▸ WORK TO BE COMPLETED: Every line below between the line holding "6. Gather counts." and the line holding "10. The reader", inclusive, should be repeated exactly, and all other lines omitted.

▸ STORED DATA:
====================
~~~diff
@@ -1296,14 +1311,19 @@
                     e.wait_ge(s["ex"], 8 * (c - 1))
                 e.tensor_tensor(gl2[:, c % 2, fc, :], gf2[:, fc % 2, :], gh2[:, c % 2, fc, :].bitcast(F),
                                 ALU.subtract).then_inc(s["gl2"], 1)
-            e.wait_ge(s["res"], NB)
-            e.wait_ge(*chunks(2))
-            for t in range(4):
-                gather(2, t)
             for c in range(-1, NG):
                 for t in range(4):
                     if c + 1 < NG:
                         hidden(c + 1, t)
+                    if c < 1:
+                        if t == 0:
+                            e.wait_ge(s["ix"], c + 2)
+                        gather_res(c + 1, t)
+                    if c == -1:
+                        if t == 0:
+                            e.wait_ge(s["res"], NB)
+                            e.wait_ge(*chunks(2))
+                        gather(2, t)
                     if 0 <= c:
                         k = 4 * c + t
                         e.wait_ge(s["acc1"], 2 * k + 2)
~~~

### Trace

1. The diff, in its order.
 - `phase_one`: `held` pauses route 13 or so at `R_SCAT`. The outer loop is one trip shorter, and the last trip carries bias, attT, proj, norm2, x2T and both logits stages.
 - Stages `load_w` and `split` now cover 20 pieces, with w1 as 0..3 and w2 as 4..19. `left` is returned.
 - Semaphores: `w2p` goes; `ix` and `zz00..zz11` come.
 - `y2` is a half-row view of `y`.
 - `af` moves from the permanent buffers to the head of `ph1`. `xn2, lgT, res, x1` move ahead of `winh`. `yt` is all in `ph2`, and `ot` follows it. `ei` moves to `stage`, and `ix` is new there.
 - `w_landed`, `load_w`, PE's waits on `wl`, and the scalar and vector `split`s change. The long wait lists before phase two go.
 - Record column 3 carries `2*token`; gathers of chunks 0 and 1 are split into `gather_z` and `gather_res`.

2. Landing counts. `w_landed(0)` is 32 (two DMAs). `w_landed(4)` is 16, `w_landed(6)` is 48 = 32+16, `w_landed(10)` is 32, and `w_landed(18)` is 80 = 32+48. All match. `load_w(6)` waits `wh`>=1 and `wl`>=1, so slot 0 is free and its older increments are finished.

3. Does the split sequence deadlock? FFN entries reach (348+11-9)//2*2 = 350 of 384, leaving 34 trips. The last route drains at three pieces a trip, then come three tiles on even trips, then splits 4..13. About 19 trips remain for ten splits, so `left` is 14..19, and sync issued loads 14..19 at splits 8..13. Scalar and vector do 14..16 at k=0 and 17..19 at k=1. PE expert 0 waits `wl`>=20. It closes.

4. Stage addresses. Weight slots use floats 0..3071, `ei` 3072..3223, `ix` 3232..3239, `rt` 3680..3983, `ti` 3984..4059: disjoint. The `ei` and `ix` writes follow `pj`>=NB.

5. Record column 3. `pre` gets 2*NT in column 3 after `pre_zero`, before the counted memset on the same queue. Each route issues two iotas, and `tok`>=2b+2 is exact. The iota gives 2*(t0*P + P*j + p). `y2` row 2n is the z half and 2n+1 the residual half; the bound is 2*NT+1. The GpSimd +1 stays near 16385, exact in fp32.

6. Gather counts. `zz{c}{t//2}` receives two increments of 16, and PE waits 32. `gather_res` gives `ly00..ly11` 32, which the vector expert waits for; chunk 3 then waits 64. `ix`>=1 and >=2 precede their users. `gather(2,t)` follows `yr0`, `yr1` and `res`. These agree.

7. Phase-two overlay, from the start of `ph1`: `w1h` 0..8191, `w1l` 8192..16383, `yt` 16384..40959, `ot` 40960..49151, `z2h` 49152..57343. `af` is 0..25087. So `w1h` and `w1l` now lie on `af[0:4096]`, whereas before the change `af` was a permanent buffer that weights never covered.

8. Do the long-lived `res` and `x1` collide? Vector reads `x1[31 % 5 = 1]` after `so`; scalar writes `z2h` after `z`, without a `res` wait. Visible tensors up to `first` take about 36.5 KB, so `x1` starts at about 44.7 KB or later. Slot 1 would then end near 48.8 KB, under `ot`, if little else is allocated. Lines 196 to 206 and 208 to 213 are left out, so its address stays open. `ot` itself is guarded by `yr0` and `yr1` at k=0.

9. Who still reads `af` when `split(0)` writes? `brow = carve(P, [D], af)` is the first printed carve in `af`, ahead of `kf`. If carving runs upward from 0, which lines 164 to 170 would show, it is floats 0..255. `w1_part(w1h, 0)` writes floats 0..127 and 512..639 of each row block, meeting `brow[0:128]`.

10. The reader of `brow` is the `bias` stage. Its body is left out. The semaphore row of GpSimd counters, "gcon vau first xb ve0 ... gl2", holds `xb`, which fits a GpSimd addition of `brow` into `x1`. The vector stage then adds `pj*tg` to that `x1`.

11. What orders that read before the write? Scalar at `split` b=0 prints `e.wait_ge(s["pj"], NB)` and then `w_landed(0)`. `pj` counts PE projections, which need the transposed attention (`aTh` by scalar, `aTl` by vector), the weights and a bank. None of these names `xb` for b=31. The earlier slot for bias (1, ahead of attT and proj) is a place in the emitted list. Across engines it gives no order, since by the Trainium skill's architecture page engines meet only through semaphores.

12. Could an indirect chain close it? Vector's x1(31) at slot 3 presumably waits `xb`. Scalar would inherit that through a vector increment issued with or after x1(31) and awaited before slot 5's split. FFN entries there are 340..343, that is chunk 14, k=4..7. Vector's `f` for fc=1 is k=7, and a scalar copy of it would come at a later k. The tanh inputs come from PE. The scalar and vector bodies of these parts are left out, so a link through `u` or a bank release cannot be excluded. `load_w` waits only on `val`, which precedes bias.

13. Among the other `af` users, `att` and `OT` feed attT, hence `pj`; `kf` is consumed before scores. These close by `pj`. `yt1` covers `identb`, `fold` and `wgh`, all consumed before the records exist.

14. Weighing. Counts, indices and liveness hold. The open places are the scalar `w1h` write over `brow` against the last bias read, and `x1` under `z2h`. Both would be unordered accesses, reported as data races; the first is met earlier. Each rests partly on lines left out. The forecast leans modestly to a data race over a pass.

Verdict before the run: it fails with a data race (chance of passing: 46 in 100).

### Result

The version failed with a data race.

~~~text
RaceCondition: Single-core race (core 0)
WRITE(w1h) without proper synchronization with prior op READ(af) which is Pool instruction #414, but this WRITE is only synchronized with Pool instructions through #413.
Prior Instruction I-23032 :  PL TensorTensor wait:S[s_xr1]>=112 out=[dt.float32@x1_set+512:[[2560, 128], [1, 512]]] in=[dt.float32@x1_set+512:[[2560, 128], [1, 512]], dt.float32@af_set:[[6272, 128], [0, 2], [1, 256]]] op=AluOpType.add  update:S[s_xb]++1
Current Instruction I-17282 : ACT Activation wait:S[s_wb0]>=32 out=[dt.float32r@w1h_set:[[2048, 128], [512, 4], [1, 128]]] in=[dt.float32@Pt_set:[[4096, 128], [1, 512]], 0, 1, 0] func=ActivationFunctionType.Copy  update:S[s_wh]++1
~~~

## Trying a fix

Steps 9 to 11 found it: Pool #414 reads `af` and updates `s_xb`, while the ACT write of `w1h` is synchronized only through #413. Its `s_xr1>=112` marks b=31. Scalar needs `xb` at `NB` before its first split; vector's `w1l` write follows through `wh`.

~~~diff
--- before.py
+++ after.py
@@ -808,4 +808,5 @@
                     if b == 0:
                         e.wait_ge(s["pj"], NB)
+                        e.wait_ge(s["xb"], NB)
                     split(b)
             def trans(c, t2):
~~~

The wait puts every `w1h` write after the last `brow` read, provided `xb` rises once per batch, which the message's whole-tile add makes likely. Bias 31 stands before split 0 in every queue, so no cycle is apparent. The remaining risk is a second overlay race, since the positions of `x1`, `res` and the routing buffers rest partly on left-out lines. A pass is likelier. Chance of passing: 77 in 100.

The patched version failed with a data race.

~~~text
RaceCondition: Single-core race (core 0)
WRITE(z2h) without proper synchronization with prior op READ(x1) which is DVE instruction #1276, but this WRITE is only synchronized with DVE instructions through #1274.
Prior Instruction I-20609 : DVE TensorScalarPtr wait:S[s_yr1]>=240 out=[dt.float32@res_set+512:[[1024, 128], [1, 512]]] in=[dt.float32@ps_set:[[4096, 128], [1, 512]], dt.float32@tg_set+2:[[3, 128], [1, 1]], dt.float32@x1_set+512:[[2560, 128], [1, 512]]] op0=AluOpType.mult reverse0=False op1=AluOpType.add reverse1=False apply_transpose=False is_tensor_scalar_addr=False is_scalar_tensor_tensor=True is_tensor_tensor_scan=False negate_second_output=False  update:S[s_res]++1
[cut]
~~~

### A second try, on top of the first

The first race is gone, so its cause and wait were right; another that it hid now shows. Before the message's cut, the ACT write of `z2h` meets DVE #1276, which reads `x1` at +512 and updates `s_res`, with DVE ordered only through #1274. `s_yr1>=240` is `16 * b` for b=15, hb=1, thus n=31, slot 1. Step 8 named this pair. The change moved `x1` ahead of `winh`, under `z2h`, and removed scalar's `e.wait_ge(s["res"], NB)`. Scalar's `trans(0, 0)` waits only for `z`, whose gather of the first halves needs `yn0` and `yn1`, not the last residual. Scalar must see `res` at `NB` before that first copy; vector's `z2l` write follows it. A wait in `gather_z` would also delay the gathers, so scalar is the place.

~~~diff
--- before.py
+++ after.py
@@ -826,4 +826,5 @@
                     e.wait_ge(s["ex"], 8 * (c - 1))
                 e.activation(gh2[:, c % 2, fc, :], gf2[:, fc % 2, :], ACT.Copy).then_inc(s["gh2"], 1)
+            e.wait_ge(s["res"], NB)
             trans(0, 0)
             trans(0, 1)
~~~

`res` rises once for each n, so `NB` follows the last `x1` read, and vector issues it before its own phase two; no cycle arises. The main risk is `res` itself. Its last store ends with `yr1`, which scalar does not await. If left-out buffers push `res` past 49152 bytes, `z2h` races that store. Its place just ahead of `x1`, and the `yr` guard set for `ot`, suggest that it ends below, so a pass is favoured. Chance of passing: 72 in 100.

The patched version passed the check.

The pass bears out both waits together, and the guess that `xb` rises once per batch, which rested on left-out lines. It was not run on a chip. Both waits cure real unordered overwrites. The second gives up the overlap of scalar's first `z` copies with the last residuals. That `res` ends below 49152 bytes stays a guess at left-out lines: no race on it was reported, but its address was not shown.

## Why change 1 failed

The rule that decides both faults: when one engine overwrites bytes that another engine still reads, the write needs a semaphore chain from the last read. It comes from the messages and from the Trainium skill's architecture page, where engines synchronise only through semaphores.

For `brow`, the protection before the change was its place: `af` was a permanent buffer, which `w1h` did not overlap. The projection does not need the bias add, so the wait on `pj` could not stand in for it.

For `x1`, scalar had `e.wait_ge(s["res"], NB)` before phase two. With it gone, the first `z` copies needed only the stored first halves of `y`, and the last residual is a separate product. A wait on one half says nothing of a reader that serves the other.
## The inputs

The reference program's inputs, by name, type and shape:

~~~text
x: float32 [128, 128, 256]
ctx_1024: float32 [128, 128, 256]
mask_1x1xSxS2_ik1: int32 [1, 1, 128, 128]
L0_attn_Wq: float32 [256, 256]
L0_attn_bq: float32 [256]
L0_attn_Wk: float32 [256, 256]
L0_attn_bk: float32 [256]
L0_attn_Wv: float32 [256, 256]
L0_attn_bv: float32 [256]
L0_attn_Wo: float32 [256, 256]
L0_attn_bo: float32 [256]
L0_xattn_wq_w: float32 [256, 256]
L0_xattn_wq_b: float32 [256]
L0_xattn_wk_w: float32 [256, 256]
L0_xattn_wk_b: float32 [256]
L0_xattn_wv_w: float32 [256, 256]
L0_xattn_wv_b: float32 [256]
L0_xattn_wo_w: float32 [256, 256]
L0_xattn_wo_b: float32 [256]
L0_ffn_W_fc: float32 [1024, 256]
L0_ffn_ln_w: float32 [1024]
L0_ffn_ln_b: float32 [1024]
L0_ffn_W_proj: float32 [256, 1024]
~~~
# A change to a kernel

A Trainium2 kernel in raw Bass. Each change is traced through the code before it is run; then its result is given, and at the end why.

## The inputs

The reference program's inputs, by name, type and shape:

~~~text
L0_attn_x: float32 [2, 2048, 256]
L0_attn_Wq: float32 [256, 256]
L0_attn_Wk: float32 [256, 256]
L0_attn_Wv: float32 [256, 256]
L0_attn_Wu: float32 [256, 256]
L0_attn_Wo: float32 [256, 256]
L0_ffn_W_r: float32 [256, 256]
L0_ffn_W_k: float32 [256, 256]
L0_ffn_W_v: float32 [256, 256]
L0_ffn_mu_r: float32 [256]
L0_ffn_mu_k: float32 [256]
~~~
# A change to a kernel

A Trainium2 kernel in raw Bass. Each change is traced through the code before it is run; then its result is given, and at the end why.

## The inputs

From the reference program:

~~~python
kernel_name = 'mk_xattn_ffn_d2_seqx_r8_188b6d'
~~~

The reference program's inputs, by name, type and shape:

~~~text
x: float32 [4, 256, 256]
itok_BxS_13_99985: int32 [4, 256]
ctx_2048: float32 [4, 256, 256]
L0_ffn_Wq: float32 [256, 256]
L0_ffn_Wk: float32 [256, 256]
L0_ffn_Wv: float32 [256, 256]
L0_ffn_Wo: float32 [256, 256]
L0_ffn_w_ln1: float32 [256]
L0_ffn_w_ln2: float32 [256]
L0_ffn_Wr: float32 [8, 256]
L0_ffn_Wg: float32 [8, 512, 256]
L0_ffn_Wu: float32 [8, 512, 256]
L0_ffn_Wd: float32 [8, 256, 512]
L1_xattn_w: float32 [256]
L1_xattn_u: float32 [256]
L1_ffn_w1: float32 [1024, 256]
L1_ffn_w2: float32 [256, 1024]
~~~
====================
▸ REPLY TO THE EXERCISE:
6. Gather counts. `zz{c}{t//2}` receives two increments of 16, and PE waits 32. `gather_res` gives `ly00..ly11` 32, which the vector expert waits for; chunk 3 then waits 64. `ix`>=1 and >=2 precede their users. `gather(2,t)` follows `yr0`, `yr1` and `res`. These agree.

7. Phase-two overlay, from the start of `ph1`: `w1h` 0..8191, `w1l` 8192..16383, `yt` 16384..40959, `ot` 40960..49151, `z2h` 49152..57343. `af` is 0..25087. So `w1h` and `w1l` now lie on `af[0:4096]`, whereas before the change `af` was a permanent buffer that weights never covered.

8. Do the long-lived `res` and `x1` collide? Vector reads `x1[31 % 5 = 1]` after `so`; scalar writes `z2h` after `z`, without a `res` wait. Visible tensors up to `first` take about 36.5 KB, so `x1` starts at about 44.7 KB or later. Slot 1 would then end near 48.8 KB, under `ot`, if little else is allocated. Lines 196 to 206 and 208 to 213 are left out, so its address stays open. `ot` itself is guarded by `yr0` and `yr1` at k=0.

9. Who still reads `af` when `split(0)` writes? `brow = carve(P, [D], af)` is the first printed carve in `af`, ahead of `kf`. If carving runs upward from 0, which lines 164 to 170 would show, it is floats 0..255. `w1_part(w1h, 0)` writes floats 0..127 and 512..639 of each row block, meeting `brow[0:128]`.

10. The reader of `brow` is the `bias` stage. Its body is left out. The semaphore row of GpSimd counters, "gcon vau first xb ve0 ... gl2", holds `xb`, which fits a GpSimd addition of `brow` into `x1`. The vector stage then adds `pj*tg` to that `x1`.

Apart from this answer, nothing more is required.